Wednesday, July 7, 2010

Entry #5 - Black Auks, Dance and rockin' Tabla!

The last time I heard the Black Auks perform downtown, Don Wherry was with them...around 1994 I think. The next time I heard them was at Don's funeral in 2001 at Gower Street United. I've never seen them play since then, until tonight. I was surprised to see Mark Latham walk out with them...and then there were five.

Mack Furlong sat down at the drums and announced that this was their first performance at the LSPU in about ten years. Suddenly I felt that this would be a very special performance. Here's why.

One of the things I enjoy about a live performance, improvised or otherwise, is that each one is special. This is not just some trite, sardonic way of suggesting that none of them are special. Even a pain-stakingly well-rehearsed show will always have some little thing that doesn't go according to plan, and it is this little thing that sets it apart from all other performances of the same music by the same artist. Improvised performance reminds me of this. Yet over the last several years, I haven't attended many concerts, period, and none that feature free improvisation, and slowly I have forgotten this fact about live performance.

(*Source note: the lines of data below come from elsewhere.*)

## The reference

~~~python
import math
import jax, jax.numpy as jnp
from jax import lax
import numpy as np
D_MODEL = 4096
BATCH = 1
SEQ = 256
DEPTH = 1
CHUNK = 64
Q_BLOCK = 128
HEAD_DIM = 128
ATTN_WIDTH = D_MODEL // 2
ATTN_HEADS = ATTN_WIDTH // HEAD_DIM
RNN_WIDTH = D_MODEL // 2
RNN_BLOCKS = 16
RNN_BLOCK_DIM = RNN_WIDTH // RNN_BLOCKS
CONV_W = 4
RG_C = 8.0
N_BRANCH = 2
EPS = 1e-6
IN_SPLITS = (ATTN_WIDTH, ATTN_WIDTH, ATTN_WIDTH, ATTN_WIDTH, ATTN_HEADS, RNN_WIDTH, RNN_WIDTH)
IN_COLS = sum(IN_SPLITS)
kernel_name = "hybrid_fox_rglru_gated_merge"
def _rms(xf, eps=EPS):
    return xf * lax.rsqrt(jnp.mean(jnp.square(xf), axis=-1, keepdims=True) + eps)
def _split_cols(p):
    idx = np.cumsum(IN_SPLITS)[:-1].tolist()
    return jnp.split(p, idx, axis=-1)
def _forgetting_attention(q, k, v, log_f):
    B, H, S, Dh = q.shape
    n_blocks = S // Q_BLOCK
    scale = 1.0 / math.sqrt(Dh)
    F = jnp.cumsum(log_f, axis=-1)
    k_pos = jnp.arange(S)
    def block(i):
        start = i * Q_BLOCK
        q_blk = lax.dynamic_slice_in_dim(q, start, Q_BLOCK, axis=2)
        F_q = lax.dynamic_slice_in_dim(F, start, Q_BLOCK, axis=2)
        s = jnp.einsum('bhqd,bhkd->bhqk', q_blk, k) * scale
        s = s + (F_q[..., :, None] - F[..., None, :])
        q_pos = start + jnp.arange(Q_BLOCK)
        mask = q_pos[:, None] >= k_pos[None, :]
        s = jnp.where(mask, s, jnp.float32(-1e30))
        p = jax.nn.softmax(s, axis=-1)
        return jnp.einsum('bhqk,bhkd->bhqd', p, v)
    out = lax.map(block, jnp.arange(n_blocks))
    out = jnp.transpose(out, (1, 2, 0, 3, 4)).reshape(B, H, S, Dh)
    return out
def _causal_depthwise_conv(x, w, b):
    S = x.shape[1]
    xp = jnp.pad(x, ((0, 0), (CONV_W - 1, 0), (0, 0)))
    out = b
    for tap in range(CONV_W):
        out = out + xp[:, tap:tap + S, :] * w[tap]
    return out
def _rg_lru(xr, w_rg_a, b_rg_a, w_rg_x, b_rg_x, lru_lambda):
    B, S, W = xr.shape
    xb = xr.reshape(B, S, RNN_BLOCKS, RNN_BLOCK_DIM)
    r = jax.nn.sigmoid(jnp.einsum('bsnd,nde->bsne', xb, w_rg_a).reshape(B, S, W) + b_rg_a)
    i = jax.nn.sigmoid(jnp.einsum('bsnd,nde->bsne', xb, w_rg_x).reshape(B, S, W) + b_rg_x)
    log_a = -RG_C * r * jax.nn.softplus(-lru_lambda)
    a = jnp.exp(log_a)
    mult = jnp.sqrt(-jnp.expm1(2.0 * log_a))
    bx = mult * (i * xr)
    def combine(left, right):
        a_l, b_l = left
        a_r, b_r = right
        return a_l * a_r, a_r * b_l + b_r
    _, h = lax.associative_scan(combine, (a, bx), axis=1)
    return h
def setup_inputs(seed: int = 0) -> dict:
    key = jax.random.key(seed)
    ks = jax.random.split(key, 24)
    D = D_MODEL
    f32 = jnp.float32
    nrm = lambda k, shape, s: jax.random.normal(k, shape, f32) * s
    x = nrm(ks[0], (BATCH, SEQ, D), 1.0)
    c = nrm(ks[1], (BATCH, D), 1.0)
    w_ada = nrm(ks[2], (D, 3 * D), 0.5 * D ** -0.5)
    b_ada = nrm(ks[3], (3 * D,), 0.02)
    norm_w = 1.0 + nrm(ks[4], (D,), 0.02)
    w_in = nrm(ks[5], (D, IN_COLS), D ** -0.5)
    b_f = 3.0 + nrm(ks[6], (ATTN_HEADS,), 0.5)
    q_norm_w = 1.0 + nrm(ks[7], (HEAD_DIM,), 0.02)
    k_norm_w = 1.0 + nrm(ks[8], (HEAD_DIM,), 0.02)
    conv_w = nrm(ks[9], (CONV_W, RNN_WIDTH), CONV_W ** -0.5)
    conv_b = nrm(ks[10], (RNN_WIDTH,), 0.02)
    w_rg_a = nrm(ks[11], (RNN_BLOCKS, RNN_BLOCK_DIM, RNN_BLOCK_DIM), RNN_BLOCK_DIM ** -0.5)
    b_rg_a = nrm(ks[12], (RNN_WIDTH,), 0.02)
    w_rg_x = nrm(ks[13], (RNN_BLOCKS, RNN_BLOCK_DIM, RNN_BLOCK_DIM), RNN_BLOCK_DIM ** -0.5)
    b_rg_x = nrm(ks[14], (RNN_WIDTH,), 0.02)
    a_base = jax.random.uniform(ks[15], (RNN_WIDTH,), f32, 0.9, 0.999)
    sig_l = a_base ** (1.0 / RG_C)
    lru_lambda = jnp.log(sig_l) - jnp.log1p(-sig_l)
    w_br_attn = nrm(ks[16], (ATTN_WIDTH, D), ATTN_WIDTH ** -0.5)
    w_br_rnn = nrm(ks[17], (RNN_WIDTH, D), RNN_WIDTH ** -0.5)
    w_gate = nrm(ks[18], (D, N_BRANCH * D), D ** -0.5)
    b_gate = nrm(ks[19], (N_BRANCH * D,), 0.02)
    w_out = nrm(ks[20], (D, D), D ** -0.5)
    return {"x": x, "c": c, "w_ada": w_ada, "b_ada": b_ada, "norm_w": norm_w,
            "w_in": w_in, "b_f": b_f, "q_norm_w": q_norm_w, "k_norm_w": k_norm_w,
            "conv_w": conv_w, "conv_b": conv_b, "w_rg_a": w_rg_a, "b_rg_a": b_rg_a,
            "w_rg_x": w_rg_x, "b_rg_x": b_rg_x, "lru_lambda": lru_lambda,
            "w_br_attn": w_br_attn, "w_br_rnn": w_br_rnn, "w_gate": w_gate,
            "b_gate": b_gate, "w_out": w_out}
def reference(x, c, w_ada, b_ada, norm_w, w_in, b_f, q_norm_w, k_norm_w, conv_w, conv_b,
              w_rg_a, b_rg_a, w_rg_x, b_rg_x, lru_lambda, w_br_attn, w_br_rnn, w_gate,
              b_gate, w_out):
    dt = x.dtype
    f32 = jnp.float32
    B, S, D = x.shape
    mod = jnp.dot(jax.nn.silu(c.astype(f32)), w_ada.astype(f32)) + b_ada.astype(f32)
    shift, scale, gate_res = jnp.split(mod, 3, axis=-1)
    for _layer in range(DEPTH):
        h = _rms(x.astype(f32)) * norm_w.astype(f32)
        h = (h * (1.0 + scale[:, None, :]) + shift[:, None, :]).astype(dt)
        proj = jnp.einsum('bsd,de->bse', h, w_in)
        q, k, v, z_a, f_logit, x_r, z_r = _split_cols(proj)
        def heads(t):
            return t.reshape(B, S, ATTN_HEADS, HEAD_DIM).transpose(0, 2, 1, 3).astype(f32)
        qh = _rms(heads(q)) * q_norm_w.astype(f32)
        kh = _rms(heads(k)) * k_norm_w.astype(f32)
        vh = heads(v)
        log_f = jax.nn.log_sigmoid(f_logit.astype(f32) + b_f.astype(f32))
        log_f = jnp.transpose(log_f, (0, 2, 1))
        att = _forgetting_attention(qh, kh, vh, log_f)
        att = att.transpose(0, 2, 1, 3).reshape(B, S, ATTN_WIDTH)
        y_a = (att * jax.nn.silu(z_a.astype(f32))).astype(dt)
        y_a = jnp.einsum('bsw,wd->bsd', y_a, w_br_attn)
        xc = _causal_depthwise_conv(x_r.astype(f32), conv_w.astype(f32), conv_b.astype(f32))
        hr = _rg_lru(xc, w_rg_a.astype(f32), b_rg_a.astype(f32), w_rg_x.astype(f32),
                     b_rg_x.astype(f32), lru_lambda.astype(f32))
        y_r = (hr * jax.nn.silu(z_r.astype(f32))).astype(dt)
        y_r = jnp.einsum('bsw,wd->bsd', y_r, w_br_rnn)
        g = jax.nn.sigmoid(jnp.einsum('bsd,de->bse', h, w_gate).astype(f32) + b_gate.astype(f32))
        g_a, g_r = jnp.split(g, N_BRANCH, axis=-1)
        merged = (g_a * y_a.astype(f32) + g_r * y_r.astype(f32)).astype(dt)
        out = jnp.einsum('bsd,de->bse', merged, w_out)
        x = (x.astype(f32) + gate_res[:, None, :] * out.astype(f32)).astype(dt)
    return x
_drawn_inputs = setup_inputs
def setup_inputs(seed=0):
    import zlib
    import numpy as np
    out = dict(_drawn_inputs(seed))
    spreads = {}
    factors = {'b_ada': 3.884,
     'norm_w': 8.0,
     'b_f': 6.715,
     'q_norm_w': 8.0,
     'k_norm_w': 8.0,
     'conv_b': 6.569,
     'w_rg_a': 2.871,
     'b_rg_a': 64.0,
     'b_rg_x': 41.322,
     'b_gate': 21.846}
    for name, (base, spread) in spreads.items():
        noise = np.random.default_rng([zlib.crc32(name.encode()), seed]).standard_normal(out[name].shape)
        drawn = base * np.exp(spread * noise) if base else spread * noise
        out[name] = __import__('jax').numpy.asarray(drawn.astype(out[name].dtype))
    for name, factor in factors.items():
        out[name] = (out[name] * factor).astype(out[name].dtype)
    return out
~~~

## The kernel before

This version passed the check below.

Somehow Mack's opening remarks brought my mind back to this idea, and I was therefore primed to enjoy something that I knew I would never hear again. The Black Auks played for about half an hour, and I truly enjoyed every minute of it.

The Auks set was followed by a brief dance routine by Louise Moyes, which preceeded traditional Indian tabla playing and vocalizations. Bageshree Vaze (dancing) and Vineet Vyas (tabla) with Adam Duncan on guitar and Bill Brennan on keys performed with lots of energy and virtuosity. I was blown away when they paused occasionally to explain the importance of the syllables, and their meaning. They would follow this with a lightning-fast vocal recitation of these syllables, followed by an accompaning representation of the very same syllables through dance moves and tabla playing.

It's clear to me that Vineet Vyas is the Eddie Van Halen of the tabla, without doubt!